**** Data in this exercise ****

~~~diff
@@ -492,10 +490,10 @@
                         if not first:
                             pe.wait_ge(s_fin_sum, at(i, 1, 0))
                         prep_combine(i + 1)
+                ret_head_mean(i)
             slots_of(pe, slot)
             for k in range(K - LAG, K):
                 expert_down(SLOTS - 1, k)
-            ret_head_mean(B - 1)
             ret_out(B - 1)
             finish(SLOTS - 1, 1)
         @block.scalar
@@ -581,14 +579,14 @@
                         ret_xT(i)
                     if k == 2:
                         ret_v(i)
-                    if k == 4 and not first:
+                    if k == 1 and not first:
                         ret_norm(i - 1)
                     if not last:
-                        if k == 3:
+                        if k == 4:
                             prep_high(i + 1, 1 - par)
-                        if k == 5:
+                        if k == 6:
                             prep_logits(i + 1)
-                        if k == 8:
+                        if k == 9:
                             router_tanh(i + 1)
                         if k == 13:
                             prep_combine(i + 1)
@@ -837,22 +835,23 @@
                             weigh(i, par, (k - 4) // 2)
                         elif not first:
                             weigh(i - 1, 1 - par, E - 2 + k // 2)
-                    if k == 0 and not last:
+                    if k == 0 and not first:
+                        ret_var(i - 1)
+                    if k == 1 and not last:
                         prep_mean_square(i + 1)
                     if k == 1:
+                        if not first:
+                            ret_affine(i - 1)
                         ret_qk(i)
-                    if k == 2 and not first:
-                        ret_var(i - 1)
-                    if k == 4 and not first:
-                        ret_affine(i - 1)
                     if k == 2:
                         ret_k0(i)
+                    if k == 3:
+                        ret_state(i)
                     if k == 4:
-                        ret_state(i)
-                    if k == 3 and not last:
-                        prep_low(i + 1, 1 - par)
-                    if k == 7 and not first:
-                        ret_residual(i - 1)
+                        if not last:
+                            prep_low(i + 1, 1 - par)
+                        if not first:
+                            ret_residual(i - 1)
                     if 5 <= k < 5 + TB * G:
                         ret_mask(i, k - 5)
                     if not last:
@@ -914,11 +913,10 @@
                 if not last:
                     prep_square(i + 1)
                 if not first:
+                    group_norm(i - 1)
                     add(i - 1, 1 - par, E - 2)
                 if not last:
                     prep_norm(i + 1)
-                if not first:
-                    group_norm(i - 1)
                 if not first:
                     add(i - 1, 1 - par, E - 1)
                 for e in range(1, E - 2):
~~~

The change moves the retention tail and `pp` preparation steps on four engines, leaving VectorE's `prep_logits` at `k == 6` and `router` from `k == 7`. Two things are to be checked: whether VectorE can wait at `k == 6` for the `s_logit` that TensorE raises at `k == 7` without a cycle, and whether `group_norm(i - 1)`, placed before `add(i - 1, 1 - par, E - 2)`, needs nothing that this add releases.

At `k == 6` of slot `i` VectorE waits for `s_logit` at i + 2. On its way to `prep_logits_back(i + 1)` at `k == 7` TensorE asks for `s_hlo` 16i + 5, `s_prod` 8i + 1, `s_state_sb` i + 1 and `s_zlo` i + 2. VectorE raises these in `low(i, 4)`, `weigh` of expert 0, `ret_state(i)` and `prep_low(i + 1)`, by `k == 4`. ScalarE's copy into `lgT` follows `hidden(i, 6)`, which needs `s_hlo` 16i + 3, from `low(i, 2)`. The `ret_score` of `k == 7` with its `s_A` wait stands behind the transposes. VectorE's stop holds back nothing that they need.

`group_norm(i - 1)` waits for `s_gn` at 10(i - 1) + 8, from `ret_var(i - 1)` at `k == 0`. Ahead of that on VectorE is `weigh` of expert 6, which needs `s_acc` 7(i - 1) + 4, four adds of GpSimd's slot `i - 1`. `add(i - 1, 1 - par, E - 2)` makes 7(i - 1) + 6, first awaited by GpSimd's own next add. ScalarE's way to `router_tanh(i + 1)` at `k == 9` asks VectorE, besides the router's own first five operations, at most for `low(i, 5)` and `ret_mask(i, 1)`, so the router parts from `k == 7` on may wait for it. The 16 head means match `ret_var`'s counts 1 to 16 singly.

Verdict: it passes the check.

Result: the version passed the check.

****

◆ **About this exercise**:
Repeat the entire listing exactly.

◆ **Written solution**:
~~~diff
@@ -492,10 +490,10 @@
                         if not first:
                             pe.wait_ge(s_fin_sum, at(i, 1, 0))
                         prep_combine(i + 1)
+                ret_head_mean(i)
             slots_of(pe, slot)
             for k in range(K - LAG, K):
                 expert_down(SLOTS - 1, k)
-            ret_head_mean(B - 1)
             ret_out(B - 1)
             finish(SLOTS - 1, 1)
         @block.scalar
@@ -581,14 +579,14 @@
                         ret_xT(i)
                     if k == 2:
                         ret_v(i)
-                    if k == 4 and not first:
+                    if k == 1 and not first:
                         ret_norm(i - 1)
                     if not last:
-                        if k == 3:
+                        if k == 4:
                             prep_high(i + 1, 1 - par)
-                        if k == 5:
+                        if k == 6:
                             prep_logits(i + 1)
-                        if k == 8:
+                        if k == 9:
                             router_tanh(i + 1)
                         if k == 13:
                             prep_combine(i + 1)
@@ -837,22 +835,23 @@
                             weigh(i, par, (k - 4) // 2)
                         elif not first:
                             weigh(i - 1, 1 - par, E - 2 + k // 2)
-                    if k == 0 and not last:
+                    if k == 0 and not first:
+                        ret_var(i - 1)
+                    if k == 1 and not last:
                         prep_mean_square(i + 1)
                     if k == 1:
+                        if not first:
+                            ret_affine(i - 1)
                         ret_qk(i)
-                    if k == 2 and not first:
-                        ret_var(i - 1)
-                    if k == 4 and not first:
-                        ret_affine(i - 1)
                     if k == 2:
                         ret_k0(i)
+                    if k == 3:
+                        ret_state(i)
                     if k == 4:
-                        ret_state(i)
-                    if k == 3 and not last:
-                        prep_low(i + 1, 1 - par)
-                    if k == 7 and not first:
-                        ret_residual(i - 1)
+                        if not last:
+                            prep_low(i + 1, 1 - par)
+                        if not first:
+                            ret_residual(i - 1)
                     if 5 <= k < 5 + TB * G:
                         ret_mask(i, k - 5)
                     if not last:
@@ -914,11 +913,10 @@
                 if not last:
                     prep_square(i + 1)
                 if not first:
+                    group_norm(i - 1)
                     add(i - 1, 1 - par, E - 2)
                 if not last:
                     prep_norm(i + 1)
-                if not first:
-                    group_norm(i - 1)
                 if not first:
                     add(i - 1, 1 - par, E - 1)
                 for e in range(1, E - 2):
~~~

The change moves the retention tail and `pp` preparation steps on four engines, leaving VectorE's `prep_logits` at `k == 6` and `router` from `k == 7`. Two things are to be checked: whether VectorE can wait at `k == 6` for the `s_logit` that TensorE raises at `k == 7` without a cycle, and whether `group_norm(i - 1)`, placed before `add(i - 1, 1 - par, E - 2)`, needs nothing that this add releases.

At `k == 6` of slot `i` VectorE waits for `s_logit` at i + 2. On its way to `prep_logits_back(i + 1)` at `k == 7` TensorE asks for `s_hlo` 16i + 5, `s_prod` 8i + 1, `s_state_sb` i + 1 and `s_zlo` i + 2. VectorE raises these in `low(i, 4)`, `weigh` of expert 0, `ret_state(i)` and `prep_low(i + 1)`, by `k == 4`. ScalarE's copy into `lgT` follows `hidden(i, 6)`, which needs `s_hlo` 16i + 3, from `low(i, 2)`. The `ret_score` of `k == 7` with its `s_A` wait stands behind the transposes. VectorE's stop holds back nothing that they need.

`group_norm(i - 1)` waits for `s_gn` at 10(i - 1) + 8, from `ret_var(i - 1)` at `k == 0`. Ahead of that on VectorE is `weigh` of expert 6, which needs `s_acc` 7(i - 1) + 4, four adds of GpSimd's slot `i - 1`. `add(i - 1, 1 - par, E - 2)` makes 7(i - 1) + 6, first awaited by GpSimd's own next add. ScalarE's way to `router_tanh(i + 1)` at `k == 9` asks VectorE, besides the router's own first five operations, at most for `low(i, 5)` and `ret_mask(i, 1)`, so the router parts from `k == 7` on may wait for it. The 16 head means match `ret_var`'s counts 1 to 16 singly.

Verdict: it passes the check.

Result: the version passed the check.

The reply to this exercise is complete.